Die Berechnung der genauen Schwangerschaftswoche (SSW) ist für viele Frauen, aber besonders für den behandelnden Arzt wichtig. Anhand der SSW wird nämlich der Entwicklungsstand des Ungeborenen überprüft und als werdende Mutter habe ich selbst eine ungefähre Berechnung des Geburtstermins.

Obwohl die meisten Babys nicht exakt am berechneten Tag zur Welt kommen, gehört es einfach mit zum Mutterglück, sagen zu können, in welcher Schwangerschaftswoche ich mich gerade befinde. Hier kannst du dazu mehr nachlesen.

Den Zyklus im Kopf haben

Um die Schwangerschaftswoche genau berechnen zu können, ist ein gewisses Vorwissen nötig. Zunächst einmal zu Schwangerschaft selbst, diese dauert im Regelfall 38 Wochen oder 266 Tage von der Befruchtung bis zur Geburt des Kindes.
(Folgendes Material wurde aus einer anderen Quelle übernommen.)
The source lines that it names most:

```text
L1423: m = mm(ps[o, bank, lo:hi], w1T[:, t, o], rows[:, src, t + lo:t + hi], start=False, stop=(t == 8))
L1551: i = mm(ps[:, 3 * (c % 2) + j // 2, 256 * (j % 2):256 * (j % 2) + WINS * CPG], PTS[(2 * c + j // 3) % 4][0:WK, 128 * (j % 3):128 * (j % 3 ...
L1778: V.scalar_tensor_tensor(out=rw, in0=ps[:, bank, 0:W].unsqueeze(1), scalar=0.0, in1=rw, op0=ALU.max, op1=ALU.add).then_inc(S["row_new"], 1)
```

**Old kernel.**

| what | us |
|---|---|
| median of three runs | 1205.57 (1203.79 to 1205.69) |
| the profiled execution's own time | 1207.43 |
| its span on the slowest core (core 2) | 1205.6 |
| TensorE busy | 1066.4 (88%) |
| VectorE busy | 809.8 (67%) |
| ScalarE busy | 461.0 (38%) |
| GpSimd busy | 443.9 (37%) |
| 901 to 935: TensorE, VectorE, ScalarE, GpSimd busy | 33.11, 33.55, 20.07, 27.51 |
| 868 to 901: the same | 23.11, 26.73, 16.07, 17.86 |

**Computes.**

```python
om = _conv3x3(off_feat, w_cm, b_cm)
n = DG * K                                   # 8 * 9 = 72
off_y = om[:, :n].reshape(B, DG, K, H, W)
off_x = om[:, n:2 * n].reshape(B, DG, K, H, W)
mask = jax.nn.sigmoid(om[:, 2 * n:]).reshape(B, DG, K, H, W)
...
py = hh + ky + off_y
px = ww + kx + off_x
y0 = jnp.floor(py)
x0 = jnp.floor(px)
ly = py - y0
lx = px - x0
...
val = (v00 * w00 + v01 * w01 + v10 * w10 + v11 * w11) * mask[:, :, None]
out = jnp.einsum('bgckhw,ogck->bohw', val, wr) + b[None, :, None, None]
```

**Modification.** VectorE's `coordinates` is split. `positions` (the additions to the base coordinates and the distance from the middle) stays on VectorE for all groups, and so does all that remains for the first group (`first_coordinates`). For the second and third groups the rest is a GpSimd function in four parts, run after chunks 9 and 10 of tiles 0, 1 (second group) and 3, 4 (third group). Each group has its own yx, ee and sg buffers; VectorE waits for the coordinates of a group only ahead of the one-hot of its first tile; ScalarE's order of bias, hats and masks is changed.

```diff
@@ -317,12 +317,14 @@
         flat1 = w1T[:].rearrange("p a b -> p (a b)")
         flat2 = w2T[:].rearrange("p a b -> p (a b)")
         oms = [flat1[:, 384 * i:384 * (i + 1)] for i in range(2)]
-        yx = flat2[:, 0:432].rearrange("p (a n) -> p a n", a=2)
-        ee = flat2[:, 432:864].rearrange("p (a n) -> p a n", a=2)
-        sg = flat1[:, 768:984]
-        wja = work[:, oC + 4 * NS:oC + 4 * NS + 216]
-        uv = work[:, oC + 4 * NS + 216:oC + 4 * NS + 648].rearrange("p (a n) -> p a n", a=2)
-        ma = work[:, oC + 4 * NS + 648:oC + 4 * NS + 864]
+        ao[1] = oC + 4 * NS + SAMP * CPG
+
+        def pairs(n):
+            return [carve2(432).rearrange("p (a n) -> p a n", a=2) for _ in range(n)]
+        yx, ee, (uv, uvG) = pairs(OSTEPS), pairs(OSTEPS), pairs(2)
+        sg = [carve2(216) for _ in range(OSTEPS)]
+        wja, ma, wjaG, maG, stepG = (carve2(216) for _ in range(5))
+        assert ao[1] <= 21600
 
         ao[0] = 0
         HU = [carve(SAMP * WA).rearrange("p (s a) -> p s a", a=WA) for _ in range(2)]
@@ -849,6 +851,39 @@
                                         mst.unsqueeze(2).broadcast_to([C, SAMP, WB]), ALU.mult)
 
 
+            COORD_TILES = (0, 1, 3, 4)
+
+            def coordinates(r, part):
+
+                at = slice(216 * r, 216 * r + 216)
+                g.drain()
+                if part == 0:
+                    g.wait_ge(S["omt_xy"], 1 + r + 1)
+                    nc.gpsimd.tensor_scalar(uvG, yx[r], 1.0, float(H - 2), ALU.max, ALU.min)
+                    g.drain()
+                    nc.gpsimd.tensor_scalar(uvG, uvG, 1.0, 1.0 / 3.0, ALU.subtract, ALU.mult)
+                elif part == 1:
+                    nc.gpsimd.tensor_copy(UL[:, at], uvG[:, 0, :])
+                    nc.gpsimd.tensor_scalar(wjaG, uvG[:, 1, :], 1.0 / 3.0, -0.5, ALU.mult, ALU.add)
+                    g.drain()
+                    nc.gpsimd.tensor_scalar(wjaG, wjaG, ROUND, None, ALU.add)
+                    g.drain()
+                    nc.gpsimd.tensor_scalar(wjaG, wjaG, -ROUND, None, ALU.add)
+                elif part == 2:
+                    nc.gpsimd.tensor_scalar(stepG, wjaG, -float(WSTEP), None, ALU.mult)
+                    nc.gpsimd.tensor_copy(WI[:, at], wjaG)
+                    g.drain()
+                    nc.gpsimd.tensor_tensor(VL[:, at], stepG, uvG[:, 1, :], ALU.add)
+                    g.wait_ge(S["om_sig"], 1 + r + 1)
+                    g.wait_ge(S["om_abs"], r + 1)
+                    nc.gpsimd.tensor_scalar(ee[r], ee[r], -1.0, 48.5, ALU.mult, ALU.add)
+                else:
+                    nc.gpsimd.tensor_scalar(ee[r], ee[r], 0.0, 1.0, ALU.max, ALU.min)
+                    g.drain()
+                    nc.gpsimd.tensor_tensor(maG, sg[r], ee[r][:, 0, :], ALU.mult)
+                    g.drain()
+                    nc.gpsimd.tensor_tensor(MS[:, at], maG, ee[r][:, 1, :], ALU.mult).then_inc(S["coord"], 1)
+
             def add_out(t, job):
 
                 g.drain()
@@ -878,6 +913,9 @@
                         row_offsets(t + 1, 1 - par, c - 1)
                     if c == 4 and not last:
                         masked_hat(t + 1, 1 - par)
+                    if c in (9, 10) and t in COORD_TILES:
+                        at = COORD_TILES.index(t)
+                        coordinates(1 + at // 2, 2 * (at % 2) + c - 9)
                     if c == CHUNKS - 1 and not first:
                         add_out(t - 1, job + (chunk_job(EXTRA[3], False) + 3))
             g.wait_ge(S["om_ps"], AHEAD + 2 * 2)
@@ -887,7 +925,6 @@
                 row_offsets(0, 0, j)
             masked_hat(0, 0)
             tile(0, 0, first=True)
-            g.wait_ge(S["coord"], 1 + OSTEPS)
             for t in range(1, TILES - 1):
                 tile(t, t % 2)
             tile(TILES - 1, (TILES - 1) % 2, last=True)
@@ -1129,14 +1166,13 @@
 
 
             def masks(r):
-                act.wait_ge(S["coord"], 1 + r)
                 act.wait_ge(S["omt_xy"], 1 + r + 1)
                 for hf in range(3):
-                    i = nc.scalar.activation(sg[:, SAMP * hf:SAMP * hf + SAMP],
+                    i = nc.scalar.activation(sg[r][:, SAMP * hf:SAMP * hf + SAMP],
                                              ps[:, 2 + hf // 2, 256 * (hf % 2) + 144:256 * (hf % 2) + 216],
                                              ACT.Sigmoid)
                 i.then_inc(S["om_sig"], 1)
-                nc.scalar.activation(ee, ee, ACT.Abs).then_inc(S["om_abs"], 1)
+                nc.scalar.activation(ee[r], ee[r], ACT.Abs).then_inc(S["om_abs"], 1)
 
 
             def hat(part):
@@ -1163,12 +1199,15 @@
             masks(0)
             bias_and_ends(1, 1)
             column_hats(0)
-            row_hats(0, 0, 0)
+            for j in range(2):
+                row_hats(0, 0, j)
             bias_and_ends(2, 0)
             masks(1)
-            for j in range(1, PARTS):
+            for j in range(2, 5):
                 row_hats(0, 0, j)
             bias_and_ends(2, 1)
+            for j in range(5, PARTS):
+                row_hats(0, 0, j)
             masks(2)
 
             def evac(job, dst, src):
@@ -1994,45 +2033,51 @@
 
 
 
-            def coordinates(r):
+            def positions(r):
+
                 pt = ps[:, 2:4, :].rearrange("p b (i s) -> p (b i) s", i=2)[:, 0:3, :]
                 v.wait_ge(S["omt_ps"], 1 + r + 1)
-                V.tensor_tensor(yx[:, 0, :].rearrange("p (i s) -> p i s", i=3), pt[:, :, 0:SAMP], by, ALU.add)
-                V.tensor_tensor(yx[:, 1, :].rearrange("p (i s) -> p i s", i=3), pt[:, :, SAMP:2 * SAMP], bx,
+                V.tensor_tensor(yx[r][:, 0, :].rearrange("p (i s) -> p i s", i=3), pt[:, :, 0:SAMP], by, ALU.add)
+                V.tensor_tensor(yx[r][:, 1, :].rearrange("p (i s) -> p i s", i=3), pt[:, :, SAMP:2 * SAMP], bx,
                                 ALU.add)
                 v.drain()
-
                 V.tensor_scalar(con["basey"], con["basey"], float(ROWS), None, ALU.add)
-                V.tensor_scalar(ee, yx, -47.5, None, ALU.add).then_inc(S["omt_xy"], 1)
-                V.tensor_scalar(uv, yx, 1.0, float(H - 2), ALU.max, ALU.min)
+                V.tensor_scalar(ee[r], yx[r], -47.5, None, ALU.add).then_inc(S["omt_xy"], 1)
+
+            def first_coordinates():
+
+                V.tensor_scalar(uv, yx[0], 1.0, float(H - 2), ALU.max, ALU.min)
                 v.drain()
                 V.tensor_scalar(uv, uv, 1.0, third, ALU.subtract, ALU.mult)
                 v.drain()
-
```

Weil die meisten Frauen allerdings den genauen Tag des Eisprunges und somit der Befruchtung im nach hinein nicht genau wissen, wird mit 40 Wochen (280 Tagen) gerechnet.

Denn die meisten Frauen wissen noch, wann ihre letzte Regelblutung war und mit der 40 Wochenrechnung muss ich nur wissen, wann genau der erste Tag meiner letzten Regel war.

Da der Zyklus bei den meisten Frauen im Rhythmus von 28 Tagen kommt und der Eisprung am 14. Zyklustag, werden die 14 Tage zur Schwangerschaft hinzugezählt, wodurch die 40 Wochenrechnung entsteht. Ist mein Zyklus nicht alle 28 Tage, sondern früher oder später muss ich dies in die Rechnung einfließen lassen. Bei sehr unregelmäßigen Perioden kann nur ein Arzt die Schwangerschaftswoche anhand des Entwicklungsstatus des ungeborenen Kindes schätzen.

Genau Bestimmung beim Ultraschall

Der erste Ultraschall des Kindes sollte etwa in der Zeit zwischen der neunten und zwölften Schwangerschaftswoche stattfinden. Hierbei kann der betreuende Arzt der Schwangeren nicht nur einen ersten Blick auf das Kind geben, sondern auch ziemlich genau die Schwangerschaftswoche abschätzen in der sich Mutter und Kind aktuell befinden.

Des Weiteren versprechen auch einige Schwangerschaftstests eine genaue Vorhersage der Woche, doch ersetzt dies nicht den Gang zum Arzt oder die Benutzung eines Fertilitätsmonitors.